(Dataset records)
_ _ _ _ _

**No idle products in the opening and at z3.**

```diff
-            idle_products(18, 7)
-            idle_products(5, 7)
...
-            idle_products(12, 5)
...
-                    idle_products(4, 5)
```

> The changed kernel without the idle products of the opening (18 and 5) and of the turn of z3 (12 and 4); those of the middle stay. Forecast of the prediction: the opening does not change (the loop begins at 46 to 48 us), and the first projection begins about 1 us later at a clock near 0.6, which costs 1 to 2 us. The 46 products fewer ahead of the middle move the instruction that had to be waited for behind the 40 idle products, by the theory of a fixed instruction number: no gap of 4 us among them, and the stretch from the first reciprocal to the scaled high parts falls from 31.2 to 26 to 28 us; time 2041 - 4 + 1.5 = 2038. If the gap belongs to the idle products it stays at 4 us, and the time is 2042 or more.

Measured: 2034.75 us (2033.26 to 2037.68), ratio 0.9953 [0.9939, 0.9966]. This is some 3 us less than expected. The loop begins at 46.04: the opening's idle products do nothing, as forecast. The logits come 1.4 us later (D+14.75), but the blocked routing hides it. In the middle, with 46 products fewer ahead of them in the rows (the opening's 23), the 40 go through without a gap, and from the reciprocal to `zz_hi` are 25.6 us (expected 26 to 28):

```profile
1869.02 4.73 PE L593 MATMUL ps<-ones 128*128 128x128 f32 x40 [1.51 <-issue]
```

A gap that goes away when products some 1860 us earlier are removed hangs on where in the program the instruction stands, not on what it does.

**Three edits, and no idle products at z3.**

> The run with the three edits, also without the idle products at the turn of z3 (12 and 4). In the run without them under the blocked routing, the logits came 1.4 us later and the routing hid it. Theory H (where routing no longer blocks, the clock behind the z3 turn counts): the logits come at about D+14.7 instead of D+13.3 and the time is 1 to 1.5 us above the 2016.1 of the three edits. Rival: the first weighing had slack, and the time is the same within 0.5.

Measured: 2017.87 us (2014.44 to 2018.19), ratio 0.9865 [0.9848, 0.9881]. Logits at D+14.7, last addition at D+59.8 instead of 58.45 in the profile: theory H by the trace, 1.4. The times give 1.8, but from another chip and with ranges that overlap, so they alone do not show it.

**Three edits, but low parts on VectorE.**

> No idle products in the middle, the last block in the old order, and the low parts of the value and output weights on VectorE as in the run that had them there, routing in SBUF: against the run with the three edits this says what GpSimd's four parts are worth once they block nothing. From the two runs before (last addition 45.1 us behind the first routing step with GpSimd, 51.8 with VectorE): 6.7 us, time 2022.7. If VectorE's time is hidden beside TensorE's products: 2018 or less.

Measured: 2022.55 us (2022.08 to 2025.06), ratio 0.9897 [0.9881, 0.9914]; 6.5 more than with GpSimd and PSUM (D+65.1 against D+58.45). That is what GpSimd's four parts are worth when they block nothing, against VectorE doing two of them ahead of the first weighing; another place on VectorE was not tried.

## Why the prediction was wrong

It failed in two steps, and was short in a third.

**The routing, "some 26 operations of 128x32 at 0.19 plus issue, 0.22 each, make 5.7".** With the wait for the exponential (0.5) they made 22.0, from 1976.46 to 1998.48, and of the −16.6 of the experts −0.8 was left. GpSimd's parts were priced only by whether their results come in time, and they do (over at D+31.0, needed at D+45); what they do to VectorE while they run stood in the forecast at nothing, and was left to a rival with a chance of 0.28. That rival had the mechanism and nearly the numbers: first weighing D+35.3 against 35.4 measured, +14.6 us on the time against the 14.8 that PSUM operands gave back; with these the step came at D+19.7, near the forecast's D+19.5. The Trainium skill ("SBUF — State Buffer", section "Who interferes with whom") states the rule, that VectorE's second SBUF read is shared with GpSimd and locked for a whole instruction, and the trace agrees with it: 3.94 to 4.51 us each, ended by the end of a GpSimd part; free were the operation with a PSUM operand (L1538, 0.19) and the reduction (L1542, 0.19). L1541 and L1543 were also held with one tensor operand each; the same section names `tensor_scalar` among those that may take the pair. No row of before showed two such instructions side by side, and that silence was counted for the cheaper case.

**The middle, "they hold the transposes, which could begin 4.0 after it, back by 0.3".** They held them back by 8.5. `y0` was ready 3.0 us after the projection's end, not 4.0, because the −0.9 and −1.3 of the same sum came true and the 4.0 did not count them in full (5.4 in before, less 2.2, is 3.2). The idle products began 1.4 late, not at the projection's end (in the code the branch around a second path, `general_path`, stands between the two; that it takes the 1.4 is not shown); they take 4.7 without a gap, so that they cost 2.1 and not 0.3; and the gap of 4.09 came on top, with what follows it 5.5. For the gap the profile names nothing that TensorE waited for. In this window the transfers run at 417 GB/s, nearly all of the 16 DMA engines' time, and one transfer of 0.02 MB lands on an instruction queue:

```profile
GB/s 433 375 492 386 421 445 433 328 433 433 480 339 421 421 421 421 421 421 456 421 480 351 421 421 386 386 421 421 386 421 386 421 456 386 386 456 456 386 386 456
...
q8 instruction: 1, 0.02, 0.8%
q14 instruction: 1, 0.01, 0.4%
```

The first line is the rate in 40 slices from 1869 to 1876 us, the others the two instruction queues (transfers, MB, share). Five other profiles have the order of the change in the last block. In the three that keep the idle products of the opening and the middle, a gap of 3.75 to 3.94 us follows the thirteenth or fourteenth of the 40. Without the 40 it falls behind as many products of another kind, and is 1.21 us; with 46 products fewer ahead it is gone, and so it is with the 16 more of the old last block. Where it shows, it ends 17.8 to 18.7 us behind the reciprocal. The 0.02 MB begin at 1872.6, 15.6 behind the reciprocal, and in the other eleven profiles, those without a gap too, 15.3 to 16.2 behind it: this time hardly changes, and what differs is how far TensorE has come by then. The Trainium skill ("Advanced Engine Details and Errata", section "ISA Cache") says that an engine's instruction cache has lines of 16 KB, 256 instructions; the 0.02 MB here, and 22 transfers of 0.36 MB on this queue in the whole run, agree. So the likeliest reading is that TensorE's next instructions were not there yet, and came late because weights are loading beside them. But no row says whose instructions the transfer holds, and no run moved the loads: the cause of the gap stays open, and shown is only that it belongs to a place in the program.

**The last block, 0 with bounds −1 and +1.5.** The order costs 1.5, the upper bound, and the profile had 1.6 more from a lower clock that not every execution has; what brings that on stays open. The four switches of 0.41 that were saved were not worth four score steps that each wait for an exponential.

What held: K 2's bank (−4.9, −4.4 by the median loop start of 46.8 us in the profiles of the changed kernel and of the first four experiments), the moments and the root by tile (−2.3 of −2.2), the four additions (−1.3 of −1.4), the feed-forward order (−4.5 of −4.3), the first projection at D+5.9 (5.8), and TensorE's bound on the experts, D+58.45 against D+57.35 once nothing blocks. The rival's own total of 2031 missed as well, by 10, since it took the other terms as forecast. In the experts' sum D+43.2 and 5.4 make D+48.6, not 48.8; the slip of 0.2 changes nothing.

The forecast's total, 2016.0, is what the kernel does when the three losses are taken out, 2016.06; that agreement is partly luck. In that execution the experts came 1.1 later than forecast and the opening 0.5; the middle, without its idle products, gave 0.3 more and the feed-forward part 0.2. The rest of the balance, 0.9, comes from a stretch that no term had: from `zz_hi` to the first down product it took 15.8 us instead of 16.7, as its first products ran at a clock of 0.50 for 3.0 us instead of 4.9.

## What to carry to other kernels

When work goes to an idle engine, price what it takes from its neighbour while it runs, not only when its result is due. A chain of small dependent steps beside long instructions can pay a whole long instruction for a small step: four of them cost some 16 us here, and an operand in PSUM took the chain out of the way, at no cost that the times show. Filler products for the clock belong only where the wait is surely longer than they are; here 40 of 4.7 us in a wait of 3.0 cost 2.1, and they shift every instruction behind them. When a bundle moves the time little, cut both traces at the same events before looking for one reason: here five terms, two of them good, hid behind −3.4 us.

_ _ _ _ _

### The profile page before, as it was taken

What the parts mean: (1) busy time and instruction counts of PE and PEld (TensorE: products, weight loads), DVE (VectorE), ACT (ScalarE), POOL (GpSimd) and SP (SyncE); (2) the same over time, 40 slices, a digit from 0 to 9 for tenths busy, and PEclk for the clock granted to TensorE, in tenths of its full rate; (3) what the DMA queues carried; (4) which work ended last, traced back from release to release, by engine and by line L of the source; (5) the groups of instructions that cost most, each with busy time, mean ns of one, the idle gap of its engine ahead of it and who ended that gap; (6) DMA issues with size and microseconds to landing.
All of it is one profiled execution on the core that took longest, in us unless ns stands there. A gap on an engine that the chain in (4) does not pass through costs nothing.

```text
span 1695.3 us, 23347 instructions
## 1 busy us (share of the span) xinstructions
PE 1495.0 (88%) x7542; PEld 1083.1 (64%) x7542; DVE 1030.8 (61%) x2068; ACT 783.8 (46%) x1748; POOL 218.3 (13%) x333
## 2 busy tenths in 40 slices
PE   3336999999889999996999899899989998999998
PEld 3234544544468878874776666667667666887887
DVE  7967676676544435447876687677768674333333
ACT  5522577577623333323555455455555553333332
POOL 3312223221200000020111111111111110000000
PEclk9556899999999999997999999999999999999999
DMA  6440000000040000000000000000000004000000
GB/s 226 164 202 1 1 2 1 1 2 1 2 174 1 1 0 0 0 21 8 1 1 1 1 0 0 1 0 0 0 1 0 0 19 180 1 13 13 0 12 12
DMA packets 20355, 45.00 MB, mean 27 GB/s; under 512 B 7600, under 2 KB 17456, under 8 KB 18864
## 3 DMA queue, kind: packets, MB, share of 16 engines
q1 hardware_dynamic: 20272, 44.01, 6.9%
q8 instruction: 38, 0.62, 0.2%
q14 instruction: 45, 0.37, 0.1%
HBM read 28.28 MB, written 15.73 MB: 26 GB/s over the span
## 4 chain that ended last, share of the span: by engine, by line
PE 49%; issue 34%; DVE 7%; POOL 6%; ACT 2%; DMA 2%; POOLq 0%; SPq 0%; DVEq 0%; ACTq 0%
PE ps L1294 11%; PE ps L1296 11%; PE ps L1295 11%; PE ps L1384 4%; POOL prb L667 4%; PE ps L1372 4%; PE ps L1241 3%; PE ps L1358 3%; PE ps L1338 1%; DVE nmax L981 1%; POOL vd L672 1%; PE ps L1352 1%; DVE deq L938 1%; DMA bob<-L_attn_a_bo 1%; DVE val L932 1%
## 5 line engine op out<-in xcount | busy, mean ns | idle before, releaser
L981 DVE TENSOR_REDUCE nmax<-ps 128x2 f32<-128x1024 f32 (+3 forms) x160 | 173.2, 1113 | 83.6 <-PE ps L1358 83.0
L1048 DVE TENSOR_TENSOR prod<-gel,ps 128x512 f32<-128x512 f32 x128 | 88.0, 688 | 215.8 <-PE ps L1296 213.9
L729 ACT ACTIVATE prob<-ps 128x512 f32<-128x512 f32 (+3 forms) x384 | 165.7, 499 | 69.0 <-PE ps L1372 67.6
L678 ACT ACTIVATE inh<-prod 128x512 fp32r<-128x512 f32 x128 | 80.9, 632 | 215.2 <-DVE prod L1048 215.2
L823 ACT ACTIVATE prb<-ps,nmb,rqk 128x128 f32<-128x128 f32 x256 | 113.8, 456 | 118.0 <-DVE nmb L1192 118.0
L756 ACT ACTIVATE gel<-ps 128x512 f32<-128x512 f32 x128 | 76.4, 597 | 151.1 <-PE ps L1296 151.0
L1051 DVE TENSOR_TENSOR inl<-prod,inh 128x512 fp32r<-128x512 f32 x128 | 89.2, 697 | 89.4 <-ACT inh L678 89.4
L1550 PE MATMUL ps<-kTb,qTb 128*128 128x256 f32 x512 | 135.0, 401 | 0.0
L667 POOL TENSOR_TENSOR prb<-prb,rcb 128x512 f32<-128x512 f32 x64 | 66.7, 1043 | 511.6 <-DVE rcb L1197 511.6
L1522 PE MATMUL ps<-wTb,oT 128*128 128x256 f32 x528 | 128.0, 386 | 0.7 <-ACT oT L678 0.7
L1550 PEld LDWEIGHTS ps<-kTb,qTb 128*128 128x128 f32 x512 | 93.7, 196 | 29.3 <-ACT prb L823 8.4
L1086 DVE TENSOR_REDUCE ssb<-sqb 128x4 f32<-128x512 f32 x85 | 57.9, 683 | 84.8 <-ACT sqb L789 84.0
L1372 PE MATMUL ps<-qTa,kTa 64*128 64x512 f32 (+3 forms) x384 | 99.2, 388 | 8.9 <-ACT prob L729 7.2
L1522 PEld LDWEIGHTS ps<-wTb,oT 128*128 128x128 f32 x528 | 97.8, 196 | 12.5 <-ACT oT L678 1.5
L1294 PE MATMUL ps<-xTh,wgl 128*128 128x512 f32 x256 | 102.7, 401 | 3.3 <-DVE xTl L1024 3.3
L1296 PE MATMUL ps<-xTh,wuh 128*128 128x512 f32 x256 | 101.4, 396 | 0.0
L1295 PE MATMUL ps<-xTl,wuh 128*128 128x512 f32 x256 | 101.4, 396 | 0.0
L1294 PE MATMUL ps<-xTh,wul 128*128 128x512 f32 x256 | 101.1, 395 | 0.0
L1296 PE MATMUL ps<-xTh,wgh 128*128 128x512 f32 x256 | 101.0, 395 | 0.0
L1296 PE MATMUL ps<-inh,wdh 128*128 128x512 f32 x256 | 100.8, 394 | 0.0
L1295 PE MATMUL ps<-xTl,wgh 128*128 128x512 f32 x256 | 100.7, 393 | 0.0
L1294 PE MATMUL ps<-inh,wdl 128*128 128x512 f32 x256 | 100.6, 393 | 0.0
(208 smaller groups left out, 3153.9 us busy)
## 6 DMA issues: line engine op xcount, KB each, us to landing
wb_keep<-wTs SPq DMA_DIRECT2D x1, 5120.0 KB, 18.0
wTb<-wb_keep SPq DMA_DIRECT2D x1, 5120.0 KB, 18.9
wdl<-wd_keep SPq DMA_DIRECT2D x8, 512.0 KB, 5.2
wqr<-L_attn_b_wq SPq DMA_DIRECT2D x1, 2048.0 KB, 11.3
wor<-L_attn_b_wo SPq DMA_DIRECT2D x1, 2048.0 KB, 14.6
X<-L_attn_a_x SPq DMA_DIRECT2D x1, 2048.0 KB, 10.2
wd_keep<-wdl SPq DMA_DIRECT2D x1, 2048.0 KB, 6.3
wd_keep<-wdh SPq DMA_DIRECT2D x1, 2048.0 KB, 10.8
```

_ _ _ _ _

> **Requirement**: Please copy each line of the entries in which the word "span" shows up.

> **Output of the exercise**:
span 1695.3 us, 23347 instructions
## 1 busy us (share of the span) xinstructions
HBM read 28.28 MB, written 15.73 MB: 26 GB/s over the span
## 4 chain that ended last, share of the span: by engine, by line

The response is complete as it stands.